The field of data science is rapidly evolving with the growing adoption of technologies to extract useful insights from massive datasets. Here are some current trends in data science that will continue, gain more momentum and possibly spawn new ones.
Data Science is an interdisciplinary field about processes and systems to extract knowledge or insights from data in various forms, structured or unstructured, similar to Knowledge Discovery in Database (KDD).
However, data science covers the processing of data, analysis, and artificial intelligence techniques. Data is not processed by human intelligence alone; machine intelligence has become the most popular approach in tackling this issue.
Discoveries and innovations continue to stream through cyberspace, allowing organizations to gain more insight into their data with less time and effort than ever before.
Small Data and TinyML
In data science, evolution is the Small Data TinyML. This is an emerging new concept that has affected how people do data science.
The following limitations characterize small Data: Interaction not possible, interaction with user Interaction complicated, the language of interaction limited Machine Learning effectiveness relatively low compared to Big Data.
It is suitable for those that work with cloud-based storage. TinyML has made it possible to make minute predictions with accuracy sometimes less than 1%.
Additionally, there is a Data-Driven Customer Experience, which is suitable for business interactions. The age of data business model allows businesses to decipher data science to be more competitive. It requires excellent knowledge of how to handle data management, storage, and process robotics.
One other aspect is called Data Science Assistants, has become significant. This has led to a new paradigm where Artificial Intelligence can help human beings do tasks better.
Convergence is another data science trend, which defines the interaction between traditional methods and data science.
Another trend is called Data Science in Business, where businesses use Big Data to create effective business models.
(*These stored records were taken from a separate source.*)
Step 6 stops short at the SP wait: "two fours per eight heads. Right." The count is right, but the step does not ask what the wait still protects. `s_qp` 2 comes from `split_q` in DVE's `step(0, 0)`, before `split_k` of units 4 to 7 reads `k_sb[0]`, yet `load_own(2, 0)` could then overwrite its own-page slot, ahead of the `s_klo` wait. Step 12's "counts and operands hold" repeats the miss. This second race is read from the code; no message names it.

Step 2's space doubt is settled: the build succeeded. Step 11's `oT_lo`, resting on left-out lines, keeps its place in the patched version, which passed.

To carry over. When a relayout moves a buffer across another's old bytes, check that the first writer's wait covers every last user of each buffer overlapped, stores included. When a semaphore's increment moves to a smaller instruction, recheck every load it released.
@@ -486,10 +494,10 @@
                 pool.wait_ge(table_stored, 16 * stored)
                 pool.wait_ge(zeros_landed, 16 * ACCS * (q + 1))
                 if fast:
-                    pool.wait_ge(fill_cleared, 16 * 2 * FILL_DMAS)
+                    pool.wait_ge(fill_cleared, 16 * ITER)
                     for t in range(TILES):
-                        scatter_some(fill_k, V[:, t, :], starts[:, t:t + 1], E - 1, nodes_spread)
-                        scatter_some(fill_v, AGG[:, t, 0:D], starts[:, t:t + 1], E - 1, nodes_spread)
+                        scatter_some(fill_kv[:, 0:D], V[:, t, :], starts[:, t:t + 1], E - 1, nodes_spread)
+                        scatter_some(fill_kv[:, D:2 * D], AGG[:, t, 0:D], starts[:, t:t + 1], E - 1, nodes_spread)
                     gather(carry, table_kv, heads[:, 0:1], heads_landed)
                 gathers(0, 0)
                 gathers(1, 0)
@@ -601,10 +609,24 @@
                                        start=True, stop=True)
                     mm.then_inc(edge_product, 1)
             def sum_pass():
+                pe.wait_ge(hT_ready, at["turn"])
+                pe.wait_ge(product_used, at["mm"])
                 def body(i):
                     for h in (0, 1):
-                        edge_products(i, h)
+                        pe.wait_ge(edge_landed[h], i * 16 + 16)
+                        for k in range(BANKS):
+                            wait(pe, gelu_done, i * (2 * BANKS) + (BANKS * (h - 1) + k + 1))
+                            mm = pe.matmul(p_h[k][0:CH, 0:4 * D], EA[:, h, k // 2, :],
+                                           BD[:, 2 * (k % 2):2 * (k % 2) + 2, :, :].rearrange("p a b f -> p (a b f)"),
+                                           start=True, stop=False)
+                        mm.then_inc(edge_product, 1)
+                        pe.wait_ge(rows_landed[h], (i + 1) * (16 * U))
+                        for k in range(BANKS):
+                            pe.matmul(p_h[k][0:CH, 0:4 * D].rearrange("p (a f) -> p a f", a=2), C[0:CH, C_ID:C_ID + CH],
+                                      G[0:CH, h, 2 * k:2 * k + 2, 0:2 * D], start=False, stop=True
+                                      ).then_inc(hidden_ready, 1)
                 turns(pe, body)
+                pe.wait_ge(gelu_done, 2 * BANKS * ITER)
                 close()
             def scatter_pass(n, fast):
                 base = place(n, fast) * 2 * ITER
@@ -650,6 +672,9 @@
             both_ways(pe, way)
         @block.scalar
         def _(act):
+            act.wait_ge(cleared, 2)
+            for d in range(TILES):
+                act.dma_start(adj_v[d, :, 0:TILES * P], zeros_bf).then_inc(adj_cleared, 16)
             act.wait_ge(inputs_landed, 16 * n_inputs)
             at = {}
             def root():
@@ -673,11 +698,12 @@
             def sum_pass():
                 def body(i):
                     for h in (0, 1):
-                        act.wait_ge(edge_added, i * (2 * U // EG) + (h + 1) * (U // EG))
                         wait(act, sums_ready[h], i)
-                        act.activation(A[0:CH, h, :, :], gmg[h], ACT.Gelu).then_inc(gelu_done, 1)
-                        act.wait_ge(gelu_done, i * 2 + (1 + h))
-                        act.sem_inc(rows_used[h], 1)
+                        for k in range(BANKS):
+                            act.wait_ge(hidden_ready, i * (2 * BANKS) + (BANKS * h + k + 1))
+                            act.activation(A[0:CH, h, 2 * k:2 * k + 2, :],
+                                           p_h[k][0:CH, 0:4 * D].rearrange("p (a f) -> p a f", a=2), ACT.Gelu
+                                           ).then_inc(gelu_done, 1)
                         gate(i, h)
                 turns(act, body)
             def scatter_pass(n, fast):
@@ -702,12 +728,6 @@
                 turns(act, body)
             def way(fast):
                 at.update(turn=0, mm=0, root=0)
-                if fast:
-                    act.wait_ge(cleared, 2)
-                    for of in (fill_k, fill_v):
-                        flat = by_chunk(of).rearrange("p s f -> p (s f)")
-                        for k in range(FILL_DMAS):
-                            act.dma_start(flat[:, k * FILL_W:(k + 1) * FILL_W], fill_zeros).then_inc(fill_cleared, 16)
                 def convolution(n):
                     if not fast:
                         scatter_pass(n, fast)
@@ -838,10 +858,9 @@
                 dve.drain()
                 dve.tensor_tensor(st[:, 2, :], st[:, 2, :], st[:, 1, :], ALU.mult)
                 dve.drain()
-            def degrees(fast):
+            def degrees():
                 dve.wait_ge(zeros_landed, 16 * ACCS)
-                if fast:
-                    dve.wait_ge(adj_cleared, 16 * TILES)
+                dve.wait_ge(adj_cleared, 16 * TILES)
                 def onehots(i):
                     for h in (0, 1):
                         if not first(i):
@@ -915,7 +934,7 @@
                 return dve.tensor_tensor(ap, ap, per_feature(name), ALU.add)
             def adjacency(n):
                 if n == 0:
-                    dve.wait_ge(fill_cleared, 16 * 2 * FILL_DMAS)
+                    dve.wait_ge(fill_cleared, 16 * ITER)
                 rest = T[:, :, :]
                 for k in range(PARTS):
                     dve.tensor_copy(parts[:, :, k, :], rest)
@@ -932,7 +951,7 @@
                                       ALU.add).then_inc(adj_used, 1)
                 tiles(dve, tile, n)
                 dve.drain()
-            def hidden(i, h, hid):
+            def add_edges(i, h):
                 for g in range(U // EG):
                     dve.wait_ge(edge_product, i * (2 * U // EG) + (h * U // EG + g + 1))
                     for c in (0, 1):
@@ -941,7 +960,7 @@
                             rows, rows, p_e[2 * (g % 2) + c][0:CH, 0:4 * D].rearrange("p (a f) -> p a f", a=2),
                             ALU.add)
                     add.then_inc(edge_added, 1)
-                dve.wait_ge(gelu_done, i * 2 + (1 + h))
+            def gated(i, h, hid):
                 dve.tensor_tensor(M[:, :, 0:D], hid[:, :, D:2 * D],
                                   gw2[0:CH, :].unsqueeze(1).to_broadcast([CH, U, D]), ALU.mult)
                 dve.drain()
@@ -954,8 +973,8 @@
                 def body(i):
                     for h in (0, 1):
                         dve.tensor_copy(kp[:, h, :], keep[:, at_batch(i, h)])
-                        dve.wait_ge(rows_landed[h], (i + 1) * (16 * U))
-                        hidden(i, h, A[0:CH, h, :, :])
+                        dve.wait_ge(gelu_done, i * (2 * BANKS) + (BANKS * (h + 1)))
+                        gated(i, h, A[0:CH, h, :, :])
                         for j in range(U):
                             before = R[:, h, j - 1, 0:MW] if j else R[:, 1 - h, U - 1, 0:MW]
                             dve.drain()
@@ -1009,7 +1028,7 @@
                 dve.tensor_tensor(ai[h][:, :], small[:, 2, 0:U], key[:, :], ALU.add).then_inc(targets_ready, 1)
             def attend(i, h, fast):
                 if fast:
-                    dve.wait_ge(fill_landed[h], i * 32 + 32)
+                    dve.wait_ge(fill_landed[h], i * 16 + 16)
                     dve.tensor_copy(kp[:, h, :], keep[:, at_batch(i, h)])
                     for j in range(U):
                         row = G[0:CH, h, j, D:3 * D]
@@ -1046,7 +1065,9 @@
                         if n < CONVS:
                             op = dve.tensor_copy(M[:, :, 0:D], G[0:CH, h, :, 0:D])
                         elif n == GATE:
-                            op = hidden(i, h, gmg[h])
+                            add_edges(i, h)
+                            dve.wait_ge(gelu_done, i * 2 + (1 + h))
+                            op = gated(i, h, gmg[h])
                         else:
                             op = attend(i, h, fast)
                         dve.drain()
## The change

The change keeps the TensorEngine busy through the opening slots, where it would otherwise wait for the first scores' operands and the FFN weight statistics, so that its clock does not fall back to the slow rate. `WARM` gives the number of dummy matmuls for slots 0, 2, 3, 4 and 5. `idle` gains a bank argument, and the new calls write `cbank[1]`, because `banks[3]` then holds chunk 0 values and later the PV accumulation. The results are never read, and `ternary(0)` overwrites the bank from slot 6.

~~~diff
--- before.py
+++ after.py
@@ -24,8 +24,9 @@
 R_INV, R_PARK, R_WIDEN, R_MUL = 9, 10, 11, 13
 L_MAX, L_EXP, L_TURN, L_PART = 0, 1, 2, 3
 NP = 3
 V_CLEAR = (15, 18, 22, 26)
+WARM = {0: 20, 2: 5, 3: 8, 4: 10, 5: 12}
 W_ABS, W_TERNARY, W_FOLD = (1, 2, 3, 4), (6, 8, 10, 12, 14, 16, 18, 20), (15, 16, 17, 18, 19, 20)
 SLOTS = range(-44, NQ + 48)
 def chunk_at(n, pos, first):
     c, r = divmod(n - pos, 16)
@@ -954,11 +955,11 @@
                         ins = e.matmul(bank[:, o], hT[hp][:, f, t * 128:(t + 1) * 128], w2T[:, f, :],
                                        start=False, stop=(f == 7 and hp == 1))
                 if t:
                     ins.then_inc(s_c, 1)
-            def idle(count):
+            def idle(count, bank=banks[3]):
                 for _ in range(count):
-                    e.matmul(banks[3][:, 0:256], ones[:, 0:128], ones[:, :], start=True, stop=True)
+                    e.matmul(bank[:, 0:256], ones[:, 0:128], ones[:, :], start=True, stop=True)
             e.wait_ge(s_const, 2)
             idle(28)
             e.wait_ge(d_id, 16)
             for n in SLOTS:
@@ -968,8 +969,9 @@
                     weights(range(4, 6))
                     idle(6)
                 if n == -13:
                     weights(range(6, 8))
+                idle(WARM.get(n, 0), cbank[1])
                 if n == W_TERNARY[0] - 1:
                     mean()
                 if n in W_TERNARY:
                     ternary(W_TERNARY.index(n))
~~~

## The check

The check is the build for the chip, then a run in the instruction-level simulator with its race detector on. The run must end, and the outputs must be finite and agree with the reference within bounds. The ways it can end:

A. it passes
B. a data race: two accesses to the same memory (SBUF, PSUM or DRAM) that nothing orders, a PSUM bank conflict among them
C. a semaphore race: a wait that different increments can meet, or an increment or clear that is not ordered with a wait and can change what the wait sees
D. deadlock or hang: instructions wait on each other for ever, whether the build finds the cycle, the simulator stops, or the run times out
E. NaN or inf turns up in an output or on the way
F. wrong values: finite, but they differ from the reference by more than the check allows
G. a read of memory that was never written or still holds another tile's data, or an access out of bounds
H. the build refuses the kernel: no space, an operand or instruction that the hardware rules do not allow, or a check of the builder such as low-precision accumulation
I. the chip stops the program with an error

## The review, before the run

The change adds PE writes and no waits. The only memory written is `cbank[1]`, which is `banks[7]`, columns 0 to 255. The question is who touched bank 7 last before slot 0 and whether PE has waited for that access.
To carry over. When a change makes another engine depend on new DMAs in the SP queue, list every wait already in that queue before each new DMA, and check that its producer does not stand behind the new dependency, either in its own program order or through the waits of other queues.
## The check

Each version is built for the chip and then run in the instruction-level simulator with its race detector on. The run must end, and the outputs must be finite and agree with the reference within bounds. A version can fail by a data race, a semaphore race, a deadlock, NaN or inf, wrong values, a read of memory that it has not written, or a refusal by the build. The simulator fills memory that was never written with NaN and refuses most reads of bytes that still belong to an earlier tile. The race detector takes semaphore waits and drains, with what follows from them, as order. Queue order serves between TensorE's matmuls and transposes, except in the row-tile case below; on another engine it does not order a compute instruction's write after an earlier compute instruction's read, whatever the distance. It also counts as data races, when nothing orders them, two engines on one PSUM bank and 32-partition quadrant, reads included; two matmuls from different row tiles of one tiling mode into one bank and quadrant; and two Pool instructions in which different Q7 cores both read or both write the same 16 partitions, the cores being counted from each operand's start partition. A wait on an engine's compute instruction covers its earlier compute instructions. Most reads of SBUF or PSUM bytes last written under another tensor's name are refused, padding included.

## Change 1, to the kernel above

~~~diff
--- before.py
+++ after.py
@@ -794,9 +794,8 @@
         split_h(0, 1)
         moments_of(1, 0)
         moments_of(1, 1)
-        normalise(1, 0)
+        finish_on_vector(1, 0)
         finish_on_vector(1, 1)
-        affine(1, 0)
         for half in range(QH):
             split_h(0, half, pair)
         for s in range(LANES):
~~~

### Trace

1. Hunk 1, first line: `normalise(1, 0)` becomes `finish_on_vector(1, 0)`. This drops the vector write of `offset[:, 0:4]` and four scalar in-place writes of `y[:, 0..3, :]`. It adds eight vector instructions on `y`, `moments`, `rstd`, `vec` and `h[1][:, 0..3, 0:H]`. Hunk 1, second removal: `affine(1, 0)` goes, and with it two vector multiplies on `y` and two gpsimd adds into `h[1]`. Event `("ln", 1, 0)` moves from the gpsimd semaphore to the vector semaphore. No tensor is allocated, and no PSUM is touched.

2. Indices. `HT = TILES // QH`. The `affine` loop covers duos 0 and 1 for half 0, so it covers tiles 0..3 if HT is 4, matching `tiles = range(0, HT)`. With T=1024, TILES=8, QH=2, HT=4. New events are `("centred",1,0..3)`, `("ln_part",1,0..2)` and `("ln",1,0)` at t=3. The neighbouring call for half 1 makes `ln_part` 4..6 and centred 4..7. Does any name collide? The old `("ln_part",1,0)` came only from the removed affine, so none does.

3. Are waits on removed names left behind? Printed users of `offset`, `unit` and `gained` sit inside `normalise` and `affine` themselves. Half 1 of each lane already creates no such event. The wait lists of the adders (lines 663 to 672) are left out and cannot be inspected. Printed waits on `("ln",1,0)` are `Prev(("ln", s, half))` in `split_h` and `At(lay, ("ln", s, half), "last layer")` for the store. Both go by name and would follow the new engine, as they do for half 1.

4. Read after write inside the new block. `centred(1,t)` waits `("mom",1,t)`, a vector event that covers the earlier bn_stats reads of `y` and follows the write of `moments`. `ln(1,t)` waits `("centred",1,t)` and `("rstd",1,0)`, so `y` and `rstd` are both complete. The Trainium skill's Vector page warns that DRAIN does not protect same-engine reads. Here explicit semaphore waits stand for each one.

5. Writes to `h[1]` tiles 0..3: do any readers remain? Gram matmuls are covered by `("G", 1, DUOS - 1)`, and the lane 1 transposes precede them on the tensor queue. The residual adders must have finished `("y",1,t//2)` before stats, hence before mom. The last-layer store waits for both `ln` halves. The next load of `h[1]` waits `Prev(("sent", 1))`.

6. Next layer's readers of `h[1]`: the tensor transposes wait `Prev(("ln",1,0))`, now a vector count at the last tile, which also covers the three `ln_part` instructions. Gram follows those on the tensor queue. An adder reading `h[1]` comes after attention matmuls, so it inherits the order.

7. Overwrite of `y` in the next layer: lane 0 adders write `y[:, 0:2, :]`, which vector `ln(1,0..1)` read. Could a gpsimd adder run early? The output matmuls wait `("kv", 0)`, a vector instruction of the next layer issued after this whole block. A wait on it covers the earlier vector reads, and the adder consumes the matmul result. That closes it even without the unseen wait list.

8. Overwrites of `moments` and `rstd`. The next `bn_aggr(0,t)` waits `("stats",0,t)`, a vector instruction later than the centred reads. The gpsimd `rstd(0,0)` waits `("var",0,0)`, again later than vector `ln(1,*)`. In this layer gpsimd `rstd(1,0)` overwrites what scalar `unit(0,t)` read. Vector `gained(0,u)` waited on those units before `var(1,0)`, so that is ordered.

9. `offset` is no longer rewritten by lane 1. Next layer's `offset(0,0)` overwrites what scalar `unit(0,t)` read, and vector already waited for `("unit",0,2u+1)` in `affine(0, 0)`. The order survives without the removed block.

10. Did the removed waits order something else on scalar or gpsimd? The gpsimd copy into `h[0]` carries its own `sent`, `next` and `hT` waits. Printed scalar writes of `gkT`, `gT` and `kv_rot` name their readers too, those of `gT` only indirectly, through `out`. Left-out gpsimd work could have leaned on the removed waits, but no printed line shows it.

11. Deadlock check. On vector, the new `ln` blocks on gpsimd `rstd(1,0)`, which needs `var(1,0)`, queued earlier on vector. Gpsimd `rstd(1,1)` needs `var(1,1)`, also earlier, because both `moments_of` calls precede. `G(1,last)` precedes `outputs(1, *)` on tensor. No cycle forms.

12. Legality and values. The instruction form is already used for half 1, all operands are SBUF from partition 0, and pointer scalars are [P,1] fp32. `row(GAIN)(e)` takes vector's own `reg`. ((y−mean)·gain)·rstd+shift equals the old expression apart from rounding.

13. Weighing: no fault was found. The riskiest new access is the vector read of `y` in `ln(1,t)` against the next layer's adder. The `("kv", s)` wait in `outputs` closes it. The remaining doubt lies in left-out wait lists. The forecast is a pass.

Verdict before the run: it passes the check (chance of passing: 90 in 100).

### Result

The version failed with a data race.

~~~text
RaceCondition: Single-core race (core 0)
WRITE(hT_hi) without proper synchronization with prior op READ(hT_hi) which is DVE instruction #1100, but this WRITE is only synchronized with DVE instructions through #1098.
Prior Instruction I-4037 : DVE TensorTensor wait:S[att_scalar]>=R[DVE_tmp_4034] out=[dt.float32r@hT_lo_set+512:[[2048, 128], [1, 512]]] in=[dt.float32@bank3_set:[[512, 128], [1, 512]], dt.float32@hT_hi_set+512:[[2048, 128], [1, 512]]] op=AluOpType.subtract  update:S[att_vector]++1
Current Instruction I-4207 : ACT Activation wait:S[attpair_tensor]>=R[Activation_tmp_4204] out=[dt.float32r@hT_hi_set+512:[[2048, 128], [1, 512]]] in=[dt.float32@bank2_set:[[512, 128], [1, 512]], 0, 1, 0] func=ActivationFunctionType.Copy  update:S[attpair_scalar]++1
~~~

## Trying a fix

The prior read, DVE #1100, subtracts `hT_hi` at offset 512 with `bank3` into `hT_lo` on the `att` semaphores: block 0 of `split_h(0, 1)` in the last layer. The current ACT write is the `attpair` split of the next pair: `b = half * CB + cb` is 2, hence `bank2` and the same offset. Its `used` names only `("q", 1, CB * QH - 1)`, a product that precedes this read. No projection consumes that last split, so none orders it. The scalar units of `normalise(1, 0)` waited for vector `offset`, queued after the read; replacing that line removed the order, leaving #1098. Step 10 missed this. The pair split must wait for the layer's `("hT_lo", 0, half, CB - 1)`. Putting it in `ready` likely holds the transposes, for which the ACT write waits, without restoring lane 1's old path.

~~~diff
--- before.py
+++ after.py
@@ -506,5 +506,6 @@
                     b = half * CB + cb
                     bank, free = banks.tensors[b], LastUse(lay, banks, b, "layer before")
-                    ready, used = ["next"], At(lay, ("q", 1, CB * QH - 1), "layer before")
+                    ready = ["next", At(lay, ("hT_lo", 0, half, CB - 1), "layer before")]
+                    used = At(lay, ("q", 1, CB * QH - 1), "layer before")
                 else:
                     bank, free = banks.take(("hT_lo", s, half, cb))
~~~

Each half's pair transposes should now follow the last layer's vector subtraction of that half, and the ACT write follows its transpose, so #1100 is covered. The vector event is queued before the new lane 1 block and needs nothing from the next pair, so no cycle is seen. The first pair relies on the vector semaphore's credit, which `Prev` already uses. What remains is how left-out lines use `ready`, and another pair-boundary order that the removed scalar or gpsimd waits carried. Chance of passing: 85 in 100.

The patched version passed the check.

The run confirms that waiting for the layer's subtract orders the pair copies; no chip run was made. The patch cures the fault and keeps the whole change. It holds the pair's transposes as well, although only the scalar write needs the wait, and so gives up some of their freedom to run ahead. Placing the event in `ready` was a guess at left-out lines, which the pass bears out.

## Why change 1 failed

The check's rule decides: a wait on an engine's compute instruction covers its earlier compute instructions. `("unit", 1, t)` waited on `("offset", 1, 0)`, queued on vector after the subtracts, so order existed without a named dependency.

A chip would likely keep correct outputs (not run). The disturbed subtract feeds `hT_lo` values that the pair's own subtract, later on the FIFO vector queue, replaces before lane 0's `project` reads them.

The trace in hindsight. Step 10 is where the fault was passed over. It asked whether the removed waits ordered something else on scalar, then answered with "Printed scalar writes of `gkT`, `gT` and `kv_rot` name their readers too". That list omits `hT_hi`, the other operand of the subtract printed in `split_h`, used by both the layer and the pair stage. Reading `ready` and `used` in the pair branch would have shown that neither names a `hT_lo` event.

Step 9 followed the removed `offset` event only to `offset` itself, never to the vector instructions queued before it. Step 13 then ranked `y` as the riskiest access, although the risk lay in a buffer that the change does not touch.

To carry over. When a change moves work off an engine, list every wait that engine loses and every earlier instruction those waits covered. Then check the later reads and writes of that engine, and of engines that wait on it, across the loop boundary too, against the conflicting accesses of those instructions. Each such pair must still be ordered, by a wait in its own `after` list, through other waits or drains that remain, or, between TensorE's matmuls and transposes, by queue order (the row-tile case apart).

The biggest trends are Cloud-based storage, taming machine learning algorithms with human oversight, real-time data processing engines that access cloud storage at enormous speeds for fast response times.
Auto TML, which is automated machine learning, has been observed in the data trends. With this, business operations have become more efficient because several tasks are automated. However, there is a need for human oversight to ensure that the right decisions are made.
This trend has led to traditional methods with data science and helps in taming machine learning algorithms. This makes it possible for humans to be able to understand what is happening.